I am quite used to write React applications with TypeScript. TypeScript is a great language for writing browser based JavaScript clients. It helps you write JavaScript code with similar type safety as you can get with C#.
Why type safety?
Type safety means that when you’re making a type error while coding, for example pushing an object of the wrong type as an argument to a method, the editor warns you already in the coding phase and prevents you from making the time-costly mistake.
A real world analogy could be a vending machine that accepts only €1 coins. You want that machine to prevent you from inserting five cents instead of letting you jam it with wrong coins.
Why C# is the better type safe language
There is a lot of similarity between C# and TypeScript languages. However, it appears to me that C# is the “better” TypeScript.
Despite of all the benefits that TypeScript provides over standard JavaScript, there is no getting around the fact that TypeSCript is rather a toy language - it does not have its own compiled byte code. Instead, TypeScript is transpiled to JavaScript, which is another interpretable language. Compared to JavaScript, C# executes up to 50 times faster, depending on the task and the environment.
So TypeScript is just a layer on top of the real underlying language, and it is very slow.
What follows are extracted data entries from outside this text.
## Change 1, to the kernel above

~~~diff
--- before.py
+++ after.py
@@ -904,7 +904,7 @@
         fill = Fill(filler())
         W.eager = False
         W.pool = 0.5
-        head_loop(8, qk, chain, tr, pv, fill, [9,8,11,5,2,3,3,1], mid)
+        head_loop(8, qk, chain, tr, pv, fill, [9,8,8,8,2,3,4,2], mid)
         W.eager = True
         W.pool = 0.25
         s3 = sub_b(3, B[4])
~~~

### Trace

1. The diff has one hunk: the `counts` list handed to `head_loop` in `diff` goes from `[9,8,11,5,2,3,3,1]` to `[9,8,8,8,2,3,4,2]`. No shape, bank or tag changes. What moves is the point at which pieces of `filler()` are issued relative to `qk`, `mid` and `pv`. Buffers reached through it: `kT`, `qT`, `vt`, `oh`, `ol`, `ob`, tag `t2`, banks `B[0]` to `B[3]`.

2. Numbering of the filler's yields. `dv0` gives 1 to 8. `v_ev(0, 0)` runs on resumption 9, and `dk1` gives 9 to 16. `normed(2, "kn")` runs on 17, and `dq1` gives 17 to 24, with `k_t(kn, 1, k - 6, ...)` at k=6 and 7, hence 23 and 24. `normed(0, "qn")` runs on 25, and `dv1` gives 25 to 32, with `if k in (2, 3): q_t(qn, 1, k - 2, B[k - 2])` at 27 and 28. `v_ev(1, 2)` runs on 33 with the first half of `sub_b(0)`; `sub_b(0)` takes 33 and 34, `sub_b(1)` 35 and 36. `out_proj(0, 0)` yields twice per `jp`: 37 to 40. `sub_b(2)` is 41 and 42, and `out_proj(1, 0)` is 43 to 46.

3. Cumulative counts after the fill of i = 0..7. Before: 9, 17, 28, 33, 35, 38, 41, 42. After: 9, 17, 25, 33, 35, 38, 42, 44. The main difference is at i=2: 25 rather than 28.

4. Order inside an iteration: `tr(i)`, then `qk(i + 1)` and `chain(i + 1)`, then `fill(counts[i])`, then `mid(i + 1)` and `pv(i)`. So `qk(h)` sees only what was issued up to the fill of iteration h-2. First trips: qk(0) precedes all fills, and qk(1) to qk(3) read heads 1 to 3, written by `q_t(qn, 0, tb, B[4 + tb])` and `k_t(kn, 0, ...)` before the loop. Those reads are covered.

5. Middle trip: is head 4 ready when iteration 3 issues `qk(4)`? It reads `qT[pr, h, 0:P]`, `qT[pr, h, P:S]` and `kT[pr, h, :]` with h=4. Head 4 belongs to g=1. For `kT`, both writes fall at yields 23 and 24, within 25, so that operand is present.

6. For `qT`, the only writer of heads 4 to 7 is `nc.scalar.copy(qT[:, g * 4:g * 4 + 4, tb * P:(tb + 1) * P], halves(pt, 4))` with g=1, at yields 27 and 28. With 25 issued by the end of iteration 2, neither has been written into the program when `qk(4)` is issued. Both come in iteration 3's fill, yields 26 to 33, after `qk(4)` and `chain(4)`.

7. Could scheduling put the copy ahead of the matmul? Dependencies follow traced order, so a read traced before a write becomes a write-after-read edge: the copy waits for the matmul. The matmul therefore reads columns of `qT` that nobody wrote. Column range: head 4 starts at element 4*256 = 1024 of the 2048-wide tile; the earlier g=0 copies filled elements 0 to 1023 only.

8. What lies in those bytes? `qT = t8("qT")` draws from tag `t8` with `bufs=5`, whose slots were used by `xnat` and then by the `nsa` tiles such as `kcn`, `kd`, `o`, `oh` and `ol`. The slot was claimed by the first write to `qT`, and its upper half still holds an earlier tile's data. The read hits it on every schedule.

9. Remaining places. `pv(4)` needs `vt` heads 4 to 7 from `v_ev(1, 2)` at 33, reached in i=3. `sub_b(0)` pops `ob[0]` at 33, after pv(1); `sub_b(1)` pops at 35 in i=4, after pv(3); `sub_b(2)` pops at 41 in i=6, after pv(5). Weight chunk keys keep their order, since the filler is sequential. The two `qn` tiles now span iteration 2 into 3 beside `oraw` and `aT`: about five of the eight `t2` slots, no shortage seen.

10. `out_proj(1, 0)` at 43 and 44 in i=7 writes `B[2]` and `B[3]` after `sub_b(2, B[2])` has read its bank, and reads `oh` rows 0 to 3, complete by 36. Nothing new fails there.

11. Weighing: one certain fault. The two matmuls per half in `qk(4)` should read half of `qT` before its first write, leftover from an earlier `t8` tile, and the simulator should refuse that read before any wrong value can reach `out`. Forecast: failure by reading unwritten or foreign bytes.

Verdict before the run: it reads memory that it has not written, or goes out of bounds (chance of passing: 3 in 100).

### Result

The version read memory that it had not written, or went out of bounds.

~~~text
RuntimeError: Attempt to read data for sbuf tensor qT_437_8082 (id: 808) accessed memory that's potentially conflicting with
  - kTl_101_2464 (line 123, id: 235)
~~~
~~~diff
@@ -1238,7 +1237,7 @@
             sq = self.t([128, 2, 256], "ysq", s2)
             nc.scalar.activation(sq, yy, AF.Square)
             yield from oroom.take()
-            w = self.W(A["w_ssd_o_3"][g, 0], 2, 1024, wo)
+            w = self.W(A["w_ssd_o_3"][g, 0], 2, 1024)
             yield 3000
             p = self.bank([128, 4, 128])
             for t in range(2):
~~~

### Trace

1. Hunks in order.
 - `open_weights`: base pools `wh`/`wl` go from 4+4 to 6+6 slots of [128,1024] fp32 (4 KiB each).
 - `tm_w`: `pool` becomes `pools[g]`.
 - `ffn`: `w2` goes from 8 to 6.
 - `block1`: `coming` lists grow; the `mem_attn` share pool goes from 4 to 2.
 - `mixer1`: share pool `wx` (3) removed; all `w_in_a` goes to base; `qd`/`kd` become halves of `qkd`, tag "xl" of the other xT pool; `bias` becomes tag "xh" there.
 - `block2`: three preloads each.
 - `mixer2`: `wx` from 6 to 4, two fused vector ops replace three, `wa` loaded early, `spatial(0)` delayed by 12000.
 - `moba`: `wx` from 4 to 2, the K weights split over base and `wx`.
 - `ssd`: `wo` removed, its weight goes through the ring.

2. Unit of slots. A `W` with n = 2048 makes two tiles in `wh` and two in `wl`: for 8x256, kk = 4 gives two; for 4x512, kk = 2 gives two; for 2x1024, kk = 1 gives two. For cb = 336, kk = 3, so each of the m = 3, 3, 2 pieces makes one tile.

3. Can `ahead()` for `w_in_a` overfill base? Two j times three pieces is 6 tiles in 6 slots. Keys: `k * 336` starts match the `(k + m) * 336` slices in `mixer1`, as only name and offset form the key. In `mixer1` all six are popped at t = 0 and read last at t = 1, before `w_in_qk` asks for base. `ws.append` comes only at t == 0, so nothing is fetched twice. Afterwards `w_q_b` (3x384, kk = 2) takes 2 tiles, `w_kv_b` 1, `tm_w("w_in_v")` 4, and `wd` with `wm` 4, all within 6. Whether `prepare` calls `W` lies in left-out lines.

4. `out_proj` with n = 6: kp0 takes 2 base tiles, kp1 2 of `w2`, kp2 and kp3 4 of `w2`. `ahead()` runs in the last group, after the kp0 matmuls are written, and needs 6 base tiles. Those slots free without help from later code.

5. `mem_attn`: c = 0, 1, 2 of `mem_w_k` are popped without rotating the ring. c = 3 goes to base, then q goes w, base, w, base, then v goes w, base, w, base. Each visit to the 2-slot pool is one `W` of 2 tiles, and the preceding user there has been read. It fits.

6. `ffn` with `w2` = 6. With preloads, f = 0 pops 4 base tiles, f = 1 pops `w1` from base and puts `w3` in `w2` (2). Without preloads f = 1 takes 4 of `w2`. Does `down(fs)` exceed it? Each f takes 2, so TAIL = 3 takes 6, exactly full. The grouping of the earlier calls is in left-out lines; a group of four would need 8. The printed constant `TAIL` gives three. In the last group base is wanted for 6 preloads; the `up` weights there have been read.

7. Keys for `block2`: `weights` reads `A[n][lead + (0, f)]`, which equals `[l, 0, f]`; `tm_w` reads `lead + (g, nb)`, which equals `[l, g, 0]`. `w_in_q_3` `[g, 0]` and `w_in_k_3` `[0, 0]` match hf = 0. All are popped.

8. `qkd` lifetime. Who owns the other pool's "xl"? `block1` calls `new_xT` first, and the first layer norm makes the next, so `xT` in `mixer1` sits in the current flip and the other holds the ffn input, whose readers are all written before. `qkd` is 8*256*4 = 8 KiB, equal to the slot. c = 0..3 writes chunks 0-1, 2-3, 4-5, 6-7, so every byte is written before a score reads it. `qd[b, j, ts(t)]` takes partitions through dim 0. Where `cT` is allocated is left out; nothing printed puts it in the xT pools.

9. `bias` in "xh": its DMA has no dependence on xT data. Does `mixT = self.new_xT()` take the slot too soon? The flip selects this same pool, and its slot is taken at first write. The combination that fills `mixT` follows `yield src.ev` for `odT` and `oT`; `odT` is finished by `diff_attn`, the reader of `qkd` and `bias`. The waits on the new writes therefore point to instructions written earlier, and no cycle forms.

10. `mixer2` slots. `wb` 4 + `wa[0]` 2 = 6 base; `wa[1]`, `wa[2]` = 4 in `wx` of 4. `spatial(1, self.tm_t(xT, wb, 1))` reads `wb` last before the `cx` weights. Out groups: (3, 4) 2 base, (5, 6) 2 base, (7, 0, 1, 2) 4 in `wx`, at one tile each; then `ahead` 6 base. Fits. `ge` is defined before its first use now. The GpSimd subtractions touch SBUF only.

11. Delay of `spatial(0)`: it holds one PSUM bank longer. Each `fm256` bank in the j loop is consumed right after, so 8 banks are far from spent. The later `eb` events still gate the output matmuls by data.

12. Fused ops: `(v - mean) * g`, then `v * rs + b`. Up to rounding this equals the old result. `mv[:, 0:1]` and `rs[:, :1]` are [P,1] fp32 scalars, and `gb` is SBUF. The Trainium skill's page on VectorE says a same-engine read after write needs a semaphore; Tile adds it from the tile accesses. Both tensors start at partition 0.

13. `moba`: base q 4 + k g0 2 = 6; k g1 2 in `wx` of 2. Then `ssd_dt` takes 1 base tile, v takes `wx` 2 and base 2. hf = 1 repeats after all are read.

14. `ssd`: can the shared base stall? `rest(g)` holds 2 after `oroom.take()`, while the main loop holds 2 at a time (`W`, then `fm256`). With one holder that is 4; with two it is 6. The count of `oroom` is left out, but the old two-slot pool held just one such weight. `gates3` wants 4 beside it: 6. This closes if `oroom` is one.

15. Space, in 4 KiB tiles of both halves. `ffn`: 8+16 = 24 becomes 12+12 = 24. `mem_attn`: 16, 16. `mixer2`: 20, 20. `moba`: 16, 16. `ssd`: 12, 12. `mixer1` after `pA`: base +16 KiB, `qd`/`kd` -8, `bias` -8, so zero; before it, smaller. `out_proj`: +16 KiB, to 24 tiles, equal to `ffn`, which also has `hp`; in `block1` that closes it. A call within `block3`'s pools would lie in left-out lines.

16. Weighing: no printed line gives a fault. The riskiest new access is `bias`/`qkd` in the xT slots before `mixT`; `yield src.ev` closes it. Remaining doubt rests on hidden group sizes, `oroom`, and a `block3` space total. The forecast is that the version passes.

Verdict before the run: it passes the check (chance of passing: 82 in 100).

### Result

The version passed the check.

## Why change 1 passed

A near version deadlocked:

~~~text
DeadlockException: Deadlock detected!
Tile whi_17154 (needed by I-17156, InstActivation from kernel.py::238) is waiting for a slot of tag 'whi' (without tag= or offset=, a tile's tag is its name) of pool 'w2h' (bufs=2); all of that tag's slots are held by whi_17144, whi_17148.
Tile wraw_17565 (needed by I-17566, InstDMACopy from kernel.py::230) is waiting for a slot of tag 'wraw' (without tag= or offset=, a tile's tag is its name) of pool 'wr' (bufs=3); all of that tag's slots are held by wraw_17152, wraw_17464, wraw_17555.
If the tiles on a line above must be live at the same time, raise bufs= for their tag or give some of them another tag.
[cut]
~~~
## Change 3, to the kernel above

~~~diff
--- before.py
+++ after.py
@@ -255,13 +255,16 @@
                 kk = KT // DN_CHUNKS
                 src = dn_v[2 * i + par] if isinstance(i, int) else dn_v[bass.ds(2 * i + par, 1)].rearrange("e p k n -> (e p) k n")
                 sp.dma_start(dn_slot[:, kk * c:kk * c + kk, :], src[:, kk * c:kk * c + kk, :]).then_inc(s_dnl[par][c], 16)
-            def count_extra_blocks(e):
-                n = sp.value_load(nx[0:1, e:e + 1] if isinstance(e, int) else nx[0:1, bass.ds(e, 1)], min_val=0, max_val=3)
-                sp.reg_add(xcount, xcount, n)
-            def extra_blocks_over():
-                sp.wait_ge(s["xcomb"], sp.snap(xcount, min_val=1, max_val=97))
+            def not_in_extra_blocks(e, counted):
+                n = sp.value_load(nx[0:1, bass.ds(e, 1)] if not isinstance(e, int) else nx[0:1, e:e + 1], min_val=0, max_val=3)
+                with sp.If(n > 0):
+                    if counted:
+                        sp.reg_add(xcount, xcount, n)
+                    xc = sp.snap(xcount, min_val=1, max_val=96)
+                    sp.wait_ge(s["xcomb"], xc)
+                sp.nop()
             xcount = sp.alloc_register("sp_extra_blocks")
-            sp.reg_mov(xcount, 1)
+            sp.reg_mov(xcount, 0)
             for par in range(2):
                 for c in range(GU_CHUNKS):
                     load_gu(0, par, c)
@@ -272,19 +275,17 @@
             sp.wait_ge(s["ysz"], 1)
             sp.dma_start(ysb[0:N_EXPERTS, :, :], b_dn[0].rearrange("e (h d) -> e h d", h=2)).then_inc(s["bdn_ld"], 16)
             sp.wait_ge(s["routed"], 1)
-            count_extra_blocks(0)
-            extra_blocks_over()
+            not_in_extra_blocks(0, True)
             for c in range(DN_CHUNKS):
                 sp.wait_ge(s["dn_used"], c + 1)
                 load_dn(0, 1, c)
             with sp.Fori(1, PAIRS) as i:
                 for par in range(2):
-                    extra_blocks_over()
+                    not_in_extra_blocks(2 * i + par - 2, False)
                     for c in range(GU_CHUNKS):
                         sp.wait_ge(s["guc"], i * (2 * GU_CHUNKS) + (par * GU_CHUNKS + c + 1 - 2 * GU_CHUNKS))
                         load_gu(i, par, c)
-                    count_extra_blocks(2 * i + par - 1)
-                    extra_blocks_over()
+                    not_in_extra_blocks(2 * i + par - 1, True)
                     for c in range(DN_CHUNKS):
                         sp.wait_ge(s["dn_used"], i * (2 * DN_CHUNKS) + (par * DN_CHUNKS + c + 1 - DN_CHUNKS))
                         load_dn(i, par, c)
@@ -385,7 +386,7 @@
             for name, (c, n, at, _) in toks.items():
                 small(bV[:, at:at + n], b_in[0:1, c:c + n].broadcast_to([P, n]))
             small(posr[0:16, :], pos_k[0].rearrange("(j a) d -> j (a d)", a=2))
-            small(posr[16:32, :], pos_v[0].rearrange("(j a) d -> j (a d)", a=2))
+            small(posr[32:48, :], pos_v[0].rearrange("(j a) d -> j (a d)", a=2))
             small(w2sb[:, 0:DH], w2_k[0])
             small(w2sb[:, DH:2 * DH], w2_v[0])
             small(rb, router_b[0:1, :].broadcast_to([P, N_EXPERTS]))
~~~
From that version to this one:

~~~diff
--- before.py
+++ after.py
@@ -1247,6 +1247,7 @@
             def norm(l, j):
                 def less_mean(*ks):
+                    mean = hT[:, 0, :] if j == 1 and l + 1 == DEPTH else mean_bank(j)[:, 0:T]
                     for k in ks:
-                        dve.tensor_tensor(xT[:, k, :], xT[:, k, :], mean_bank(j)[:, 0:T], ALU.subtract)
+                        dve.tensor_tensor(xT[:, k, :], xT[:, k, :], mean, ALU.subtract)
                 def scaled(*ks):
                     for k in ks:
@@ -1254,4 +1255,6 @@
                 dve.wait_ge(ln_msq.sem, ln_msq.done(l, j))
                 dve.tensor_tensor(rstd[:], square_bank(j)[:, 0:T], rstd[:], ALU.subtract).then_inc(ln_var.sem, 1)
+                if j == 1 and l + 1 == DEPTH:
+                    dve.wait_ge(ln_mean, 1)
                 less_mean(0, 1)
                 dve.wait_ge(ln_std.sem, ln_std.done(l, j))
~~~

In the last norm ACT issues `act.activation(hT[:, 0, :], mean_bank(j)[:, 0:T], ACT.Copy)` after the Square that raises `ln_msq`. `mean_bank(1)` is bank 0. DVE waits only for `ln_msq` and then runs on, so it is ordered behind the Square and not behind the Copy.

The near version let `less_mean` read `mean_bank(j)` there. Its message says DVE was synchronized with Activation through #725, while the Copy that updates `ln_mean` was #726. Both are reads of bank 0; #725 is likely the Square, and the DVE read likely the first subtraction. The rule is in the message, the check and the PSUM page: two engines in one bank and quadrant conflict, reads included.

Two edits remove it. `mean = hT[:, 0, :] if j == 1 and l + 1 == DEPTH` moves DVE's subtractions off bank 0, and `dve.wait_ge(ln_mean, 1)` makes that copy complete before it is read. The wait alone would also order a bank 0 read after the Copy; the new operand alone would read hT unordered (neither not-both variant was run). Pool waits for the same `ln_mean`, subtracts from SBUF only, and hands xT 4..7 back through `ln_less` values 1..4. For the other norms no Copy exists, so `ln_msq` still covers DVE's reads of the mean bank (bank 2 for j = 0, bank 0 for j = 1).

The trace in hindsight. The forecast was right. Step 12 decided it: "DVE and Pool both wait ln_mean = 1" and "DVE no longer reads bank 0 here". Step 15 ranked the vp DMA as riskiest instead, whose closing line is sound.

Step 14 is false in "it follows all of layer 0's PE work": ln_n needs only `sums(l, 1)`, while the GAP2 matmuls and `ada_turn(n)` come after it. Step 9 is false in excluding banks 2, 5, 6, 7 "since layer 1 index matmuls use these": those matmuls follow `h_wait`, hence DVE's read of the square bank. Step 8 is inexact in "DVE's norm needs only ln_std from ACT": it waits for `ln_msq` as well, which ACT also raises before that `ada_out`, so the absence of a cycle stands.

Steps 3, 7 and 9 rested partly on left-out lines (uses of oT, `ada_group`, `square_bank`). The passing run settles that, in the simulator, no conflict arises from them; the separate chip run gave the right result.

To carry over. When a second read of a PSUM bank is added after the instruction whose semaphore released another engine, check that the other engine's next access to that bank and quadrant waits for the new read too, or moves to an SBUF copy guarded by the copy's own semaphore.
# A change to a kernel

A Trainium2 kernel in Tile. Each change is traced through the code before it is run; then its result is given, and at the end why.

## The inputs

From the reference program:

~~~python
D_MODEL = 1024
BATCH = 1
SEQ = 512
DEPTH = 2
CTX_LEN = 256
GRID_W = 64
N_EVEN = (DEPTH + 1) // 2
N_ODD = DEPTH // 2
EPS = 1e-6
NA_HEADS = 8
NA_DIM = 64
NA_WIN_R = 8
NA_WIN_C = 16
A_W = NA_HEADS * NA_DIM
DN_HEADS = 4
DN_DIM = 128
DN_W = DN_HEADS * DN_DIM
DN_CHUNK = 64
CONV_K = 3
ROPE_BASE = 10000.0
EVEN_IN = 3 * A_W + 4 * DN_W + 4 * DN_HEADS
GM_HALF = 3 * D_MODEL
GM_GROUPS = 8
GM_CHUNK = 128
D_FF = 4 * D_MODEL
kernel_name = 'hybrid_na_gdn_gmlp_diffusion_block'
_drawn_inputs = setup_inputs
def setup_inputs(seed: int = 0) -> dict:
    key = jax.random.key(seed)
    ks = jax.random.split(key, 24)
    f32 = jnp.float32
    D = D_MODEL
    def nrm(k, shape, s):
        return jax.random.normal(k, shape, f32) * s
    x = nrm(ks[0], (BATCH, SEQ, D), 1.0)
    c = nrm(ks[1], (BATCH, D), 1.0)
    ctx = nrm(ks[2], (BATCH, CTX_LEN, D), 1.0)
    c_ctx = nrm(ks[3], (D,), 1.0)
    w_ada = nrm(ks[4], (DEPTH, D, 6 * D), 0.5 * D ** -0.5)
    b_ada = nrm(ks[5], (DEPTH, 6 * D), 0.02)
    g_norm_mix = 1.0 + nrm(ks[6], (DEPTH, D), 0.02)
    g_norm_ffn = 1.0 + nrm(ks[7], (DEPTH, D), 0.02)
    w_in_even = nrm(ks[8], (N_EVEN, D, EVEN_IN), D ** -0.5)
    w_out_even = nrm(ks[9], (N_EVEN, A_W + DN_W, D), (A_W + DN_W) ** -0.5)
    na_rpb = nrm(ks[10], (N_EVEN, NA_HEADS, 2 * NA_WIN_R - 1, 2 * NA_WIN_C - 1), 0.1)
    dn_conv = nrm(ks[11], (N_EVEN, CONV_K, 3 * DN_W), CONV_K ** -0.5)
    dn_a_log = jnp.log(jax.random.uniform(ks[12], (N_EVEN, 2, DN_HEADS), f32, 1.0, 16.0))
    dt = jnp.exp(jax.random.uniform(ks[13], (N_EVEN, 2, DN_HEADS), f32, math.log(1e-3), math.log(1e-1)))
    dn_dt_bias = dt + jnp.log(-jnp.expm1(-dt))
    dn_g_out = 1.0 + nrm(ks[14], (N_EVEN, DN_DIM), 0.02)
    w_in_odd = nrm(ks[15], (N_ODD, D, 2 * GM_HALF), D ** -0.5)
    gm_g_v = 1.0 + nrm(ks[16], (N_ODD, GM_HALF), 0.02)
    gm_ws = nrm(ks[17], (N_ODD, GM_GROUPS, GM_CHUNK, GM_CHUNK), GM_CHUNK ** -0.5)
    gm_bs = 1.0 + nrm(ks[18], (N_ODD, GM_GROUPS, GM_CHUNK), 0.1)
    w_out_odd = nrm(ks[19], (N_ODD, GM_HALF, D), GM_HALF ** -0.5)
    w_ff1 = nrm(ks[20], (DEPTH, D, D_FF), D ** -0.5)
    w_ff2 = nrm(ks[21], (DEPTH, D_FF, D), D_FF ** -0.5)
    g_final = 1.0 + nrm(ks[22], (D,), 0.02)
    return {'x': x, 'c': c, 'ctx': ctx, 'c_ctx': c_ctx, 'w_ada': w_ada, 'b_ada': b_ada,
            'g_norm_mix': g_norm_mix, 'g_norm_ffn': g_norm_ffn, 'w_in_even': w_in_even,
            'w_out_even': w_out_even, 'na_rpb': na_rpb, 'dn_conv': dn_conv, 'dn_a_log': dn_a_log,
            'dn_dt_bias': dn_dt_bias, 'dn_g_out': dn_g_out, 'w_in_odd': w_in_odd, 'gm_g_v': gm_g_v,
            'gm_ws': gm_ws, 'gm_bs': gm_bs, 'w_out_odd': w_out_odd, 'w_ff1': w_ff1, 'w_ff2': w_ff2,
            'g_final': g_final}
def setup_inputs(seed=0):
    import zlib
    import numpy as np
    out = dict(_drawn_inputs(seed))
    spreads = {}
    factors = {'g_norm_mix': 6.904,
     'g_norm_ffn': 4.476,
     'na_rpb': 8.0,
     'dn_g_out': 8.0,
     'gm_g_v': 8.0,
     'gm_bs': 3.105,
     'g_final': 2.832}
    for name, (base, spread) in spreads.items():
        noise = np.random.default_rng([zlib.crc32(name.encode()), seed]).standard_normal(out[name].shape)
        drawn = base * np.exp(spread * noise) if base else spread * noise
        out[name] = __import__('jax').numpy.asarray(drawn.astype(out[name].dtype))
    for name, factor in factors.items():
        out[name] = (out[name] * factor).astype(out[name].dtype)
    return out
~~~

If you want to have real programming language with a great similarity to TypeScript, I’d recommend to have a look at C# language.
Let’s compare an implementation of a Person class in both languages. First, the TypeScript variant:
class Person {
// Read-only property
public readonly id: number;
// Public field
public name: string;
// Getter (computed)
public get hasEvenId(): boolean {
return this.id % 2 === 0;
}
// Constructor
constructor(id: number, name: string) {
this.id = id;
this.name = name;
}
}
// Example usage:
const p = new Person(42, "Alice");
console.log(`${p.name}, even ID? ${p.hasEvenId}`);
And then, the same thing in C#:
public class Person
{
public int Id { get; }
public string Name { get; set; }
public bool HasEvenId => Id % 2 == 0;
public Person(int id, string name)
{
Id = id;
Name = name;
}
}
Example usage:
var p = new Person(42, "Alice");
System.Console.WriteLine($"{p.Name}, even ID? {p.HasEvenId}");
Obviously, there are syntax differences. But conceptually they are the same. They are statically typed. They are (de-facto) strongly typed. They are object oriented. I claim that any seasoned TypeScript programmer can become an efficient C# programmer in one or two days.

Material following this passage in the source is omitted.